Быть матерью трудно. Я хочу, чтобы Сара была счастливой, чтобы у нее были друзья, чтобы она смеялась и радовалась. Не хочу, чтобы она всего боялась, но в то же время хочу, чтобы она была осторожна. Хочу, чтобы в этот мир она входила с широко открытыми глазами.

Я открываю доверь, захожу в игровую комнату, стою и жду, когда Сара заметит мое присутствие и повернется. Я обожаю тот момент, когда на ее лице проступает восхищение, а потом она бросается мне в объятия. Она ходит в садик пока только два раза в неделю, в среду и пятницу – и я всегда счастлива, когда забираю ее в пятницу, потому что неделя закончилась, и мы будем вместе целых четыре дня.

Сегодня я пришла рано, потому что мы поедем в Джиндабайн, к снегу, и я радуюсь, представляя себе восхищение Сары, когда она все это увидит. Мы слепим снеговика, поиграем в снежки, может быть, покатаемся на санях. Мы будем пить горячий шоколад и наслаждаться холодом, мы проведем время вдвоем, вдали от моих родителей.

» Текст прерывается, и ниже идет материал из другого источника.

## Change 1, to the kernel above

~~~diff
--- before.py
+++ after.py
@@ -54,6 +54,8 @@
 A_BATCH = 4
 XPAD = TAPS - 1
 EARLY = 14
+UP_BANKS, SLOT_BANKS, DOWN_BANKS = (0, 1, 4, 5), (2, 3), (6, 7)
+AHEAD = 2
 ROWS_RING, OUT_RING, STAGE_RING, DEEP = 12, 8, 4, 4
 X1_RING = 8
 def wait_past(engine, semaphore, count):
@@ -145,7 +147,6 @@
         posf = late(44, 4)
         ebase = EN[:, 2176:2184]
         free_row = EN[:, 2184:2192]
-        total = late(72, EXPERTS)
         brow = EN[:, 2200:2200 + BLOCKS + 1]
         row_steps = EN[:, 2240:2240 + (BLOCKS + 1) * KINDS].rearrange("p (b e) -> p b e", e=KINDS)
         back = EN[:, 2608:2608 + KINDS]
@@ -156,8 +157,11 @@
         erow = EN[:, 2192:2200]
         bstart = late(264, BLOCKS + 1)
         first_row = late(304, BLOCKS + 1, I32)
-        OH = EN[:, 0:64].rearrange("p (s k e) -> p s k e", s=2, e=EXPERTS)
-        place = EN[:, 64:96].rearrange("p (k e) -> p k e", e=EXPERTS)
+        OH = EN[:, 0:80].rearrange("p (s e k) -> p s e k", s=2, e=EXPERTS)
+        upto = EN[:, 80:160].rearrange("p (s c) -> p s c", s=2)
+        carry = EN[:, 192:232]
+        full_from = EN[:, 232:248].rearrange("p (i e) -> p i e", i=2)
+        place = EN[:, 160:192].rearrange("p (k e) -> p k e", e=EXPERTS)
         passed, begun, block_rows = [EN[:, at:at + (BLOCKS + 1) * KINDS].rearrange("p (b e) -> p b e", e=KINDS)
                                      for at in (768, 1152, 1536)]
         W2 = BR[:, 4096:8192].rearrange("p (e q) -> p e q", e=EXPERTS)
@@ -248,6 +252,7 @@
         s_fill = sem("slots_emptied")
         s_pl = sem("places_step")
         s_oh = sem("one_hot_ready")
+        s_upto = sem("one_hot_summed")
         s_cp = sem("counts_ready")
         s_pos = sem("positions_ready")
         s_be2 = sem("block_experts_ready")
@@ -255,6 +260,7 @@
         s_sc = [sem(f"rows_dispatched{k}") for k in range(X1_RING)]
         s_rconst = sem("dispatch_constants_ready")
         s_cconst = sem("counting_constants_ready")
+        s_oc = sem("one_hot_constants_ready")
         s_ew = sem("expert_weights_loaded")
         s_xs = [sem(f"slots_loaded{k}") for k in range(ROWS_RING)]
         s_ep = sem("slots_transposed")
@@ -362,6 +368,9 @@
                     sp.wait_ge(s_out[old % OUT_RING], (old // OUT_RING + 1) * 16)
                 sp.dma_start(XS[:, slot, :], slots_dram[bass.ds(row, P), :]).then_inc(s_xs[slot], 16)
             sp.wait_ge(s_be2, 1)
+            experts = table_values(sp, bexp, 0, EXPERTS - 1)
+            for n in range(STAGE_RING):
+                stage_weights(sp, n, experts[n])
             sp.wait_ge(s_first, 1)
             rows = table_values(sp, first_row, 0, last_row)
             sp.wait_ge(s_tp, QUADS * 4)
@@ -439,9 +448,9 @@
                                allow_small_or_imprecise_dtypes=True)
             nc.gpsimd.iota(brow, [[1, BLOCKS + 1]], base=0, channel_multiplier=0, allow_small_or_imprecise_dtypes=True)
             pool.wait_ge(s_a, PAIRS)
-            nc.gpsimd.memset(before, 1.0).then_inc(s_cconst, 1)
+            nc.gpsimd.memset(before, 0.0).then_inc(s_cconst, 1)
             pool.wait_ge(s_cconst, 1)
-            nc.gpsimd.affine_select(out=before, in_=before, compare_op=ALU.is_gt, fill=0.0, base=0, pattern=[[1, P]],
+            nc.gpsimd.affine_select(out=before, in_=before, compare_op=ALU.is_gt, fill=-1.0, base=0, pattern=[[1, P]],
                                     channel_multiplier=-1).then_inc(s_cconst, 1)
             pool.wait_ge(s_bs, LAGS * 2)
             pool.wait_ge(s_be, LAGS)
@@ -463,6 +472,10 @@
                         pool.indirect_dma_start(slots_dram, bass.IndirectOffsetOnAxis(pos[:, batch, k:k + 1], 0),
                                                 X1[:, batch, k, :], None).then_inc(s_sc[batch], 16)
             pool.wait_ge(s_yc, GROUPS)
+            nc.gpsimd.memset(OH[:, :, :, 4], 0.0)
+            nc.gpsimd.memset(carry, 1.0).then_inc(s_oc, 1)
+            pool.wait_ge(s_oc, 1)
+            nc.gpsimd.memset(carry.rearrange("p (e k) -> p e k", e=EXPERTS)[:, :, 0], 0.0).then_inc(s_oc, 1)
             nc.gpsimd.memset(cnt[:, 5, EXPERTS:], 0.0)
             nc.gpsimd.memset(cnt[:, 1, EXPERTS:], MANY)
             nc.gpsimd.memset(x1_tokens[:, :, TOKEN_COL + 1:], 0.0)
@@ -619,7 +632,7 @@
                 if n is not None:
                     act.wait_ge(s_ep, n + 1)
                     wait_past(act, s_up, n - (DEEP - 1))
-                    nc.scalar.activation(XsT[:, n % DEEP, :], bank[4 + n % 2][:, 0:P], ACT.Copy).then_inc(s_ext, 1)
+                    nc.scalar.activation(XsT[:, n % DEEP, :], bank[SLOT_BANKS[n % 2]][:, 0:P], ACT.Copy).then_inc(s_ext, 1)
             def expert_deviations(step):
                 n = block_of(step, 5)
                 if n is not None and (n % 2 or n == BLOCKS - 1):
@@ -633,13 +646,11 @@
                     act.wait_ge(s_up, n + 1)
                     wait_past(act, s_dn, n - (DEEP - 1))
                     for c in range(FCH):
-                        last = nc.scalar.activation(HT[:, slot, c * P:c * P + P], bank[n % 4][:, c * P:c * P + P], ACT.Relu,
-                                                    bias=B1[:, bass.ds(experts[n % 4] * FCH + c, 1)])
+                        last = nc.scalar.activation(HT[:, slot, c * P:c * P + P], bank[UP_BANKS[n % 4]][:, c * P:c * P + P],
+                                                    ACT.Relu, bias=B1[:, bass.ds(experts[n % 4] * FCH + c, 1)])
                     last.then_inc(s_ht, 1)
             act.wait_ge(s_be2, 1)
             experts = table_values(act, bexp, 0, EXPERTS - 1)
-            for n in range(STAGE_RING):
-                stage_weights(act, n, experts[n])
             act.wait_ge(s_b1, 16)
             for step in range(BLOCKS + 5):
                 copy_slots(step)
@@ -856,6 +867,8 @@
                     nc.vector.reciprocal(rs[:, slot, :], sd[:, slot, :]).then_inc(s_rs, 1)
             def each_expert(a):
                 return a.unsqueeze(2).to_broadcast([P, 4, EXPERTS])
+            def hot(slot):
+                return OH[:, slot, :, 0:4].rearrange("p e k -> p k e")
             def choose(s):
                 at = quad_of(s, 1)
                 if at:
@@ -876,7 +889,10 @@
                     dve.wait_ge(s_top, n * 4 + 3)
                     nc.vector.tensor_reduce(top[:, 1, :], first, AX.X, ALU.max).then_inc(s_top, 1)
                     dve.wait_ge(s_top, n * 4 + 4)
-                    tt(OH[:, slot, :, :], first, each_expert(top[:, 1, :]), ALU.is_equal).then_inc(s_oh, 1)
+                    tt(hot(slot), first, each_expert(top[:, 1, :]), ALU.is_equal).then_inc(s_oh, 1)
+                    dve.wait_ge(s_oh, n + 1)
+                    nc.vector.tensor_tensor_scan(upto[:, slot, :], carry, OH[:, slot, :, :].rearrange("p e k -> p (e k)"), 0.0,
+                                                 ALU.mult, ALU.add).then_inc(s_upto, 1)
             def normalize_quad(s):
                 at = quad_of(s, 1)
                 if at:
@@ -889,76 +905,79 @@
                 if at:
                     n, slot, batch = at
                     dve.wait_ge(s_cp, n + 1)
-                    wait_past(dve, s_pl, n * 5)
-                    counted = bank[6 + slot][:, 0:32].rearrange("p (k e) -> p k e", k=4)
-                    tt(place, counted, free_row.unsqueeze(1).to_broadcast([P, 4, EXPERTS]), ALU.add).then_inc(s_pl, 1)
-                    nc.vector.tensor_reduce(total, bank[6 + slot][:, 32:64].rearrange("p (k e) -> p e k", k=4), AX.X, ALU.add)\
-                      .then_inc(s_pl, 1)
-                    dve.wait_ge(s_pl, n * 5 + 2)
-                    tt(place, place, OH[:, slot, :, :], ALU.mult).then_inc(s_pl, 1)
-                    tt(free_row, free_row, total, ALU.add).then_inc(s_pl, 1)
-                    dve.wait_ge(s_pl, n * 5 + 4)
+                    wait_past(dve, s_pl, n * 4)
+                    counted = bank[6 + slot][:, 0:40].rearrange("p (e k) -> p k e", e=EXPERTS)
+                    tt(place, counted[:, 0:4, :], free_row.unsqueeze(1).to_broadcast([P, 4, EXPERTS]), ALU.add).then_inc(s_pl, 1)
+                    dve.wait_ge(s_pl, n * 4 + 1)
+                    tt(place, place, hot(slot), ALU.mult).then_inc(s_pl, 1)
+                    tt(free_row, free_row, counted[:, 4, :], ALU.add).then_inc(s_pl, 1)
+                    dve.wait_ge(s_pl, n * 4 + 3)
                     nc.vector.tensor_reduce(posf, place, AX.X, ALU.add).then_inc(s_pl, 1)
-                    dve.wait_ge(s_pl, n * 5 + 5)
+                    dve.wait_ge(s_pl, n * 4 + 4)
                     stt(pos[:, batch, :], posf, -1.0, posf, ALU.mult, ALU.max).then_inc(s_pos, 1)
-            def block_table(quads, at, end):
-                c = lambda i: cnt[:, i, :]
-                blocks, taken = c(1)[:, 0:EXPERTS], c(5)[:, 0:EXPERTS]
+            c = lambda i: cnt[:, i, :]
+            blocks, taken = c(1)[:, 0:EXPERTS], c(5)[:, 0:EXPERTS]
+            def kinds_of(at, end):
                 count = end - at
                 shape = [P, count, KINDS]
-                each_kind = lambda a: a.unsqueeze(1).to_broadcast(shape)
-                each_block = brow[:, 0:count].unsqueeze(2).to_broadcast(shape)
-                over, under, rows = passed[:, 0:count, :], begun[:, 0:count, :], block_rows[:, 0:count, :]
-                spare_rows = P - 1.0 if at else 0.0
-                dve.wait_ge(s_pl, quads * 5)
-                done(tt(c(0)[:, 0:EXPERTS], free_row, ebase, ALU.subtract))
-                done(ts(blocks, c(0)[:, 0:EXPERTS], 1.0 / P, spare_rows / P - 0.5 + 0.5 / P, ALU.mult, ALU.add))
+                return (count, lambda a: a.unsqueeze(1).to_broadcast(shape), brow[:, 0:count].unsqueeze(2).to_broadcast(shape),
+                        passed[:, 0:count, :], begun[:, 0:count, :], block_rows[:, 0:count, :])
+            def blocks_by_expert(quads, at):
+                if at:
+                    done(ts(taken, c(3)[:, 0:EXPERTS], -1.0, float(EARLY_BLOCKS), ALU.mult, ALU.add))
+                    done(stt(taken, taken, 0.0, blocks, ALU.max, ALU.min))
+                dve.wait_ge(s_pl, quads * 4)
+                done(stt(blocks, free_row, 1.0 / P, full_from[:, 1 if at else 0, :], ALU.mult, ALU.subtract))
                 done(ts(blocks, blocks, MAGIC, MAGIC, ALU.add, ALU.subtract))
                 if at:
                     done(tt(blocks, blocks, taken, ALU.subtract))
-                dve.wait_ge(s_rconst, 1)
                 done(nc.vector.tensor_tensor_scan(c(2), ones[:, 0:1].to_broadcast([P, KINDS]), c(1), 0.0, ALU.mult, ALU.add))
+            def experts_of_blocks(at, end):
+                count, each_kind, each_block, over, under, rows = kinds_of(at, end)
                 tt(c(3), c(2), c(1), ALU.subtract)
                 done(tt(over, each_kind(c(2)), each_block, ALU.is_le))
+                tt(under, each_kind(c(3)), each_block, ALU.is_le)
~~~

– Мама! – кричит она, увидев меня, вскакивает, мчится ко мне и обнимает за шею. – Мы уезжаем?

– Да.

– Ты взяла мои вещи?

– Да!

– А моего медведя? Салли?

– Конечно!

– А как же бабушка и дедушка? – Она знает, как привязаны к ней мои родители, как они скучают без нее, и в своем возрасте она о них уже беспокоится, что меня немного печалит.

– Они отлично проведут выходные. К ним на обед придут друзья.

Ее лицо проясняется.

– Так им не будет скучно?

– Нет, им будет весело, как и нам с тобой.

Я наклоняюсь, собираю ее игрушки, и мы идем к машине. Вечер только начинается, пятница, поэтому дорога из Сиднея получается быстрой и безопасной. Сара ведет себя тихо. Она сидит и смотрит в окно, засунув в рот большой палец.

Я внимательно слежу за дорогой, стараясь держаться подальше от других машин. Папа отговаривал меня от этой поездки – мало ли что может случиться на дороге. Он так волновался, что у него дрожали руки, а в глазах стояли слезы.

Я понимаю его. Люди на дорогах погибают каждый день. Одна крохотная ошибка – и человеческая жизнь прервана. И жизнь чьей-то семьи разрушена. Мой отец уже пережил потерю.

И помня о нем, я стараюсь быть предельно внимательной и крепко держу руль.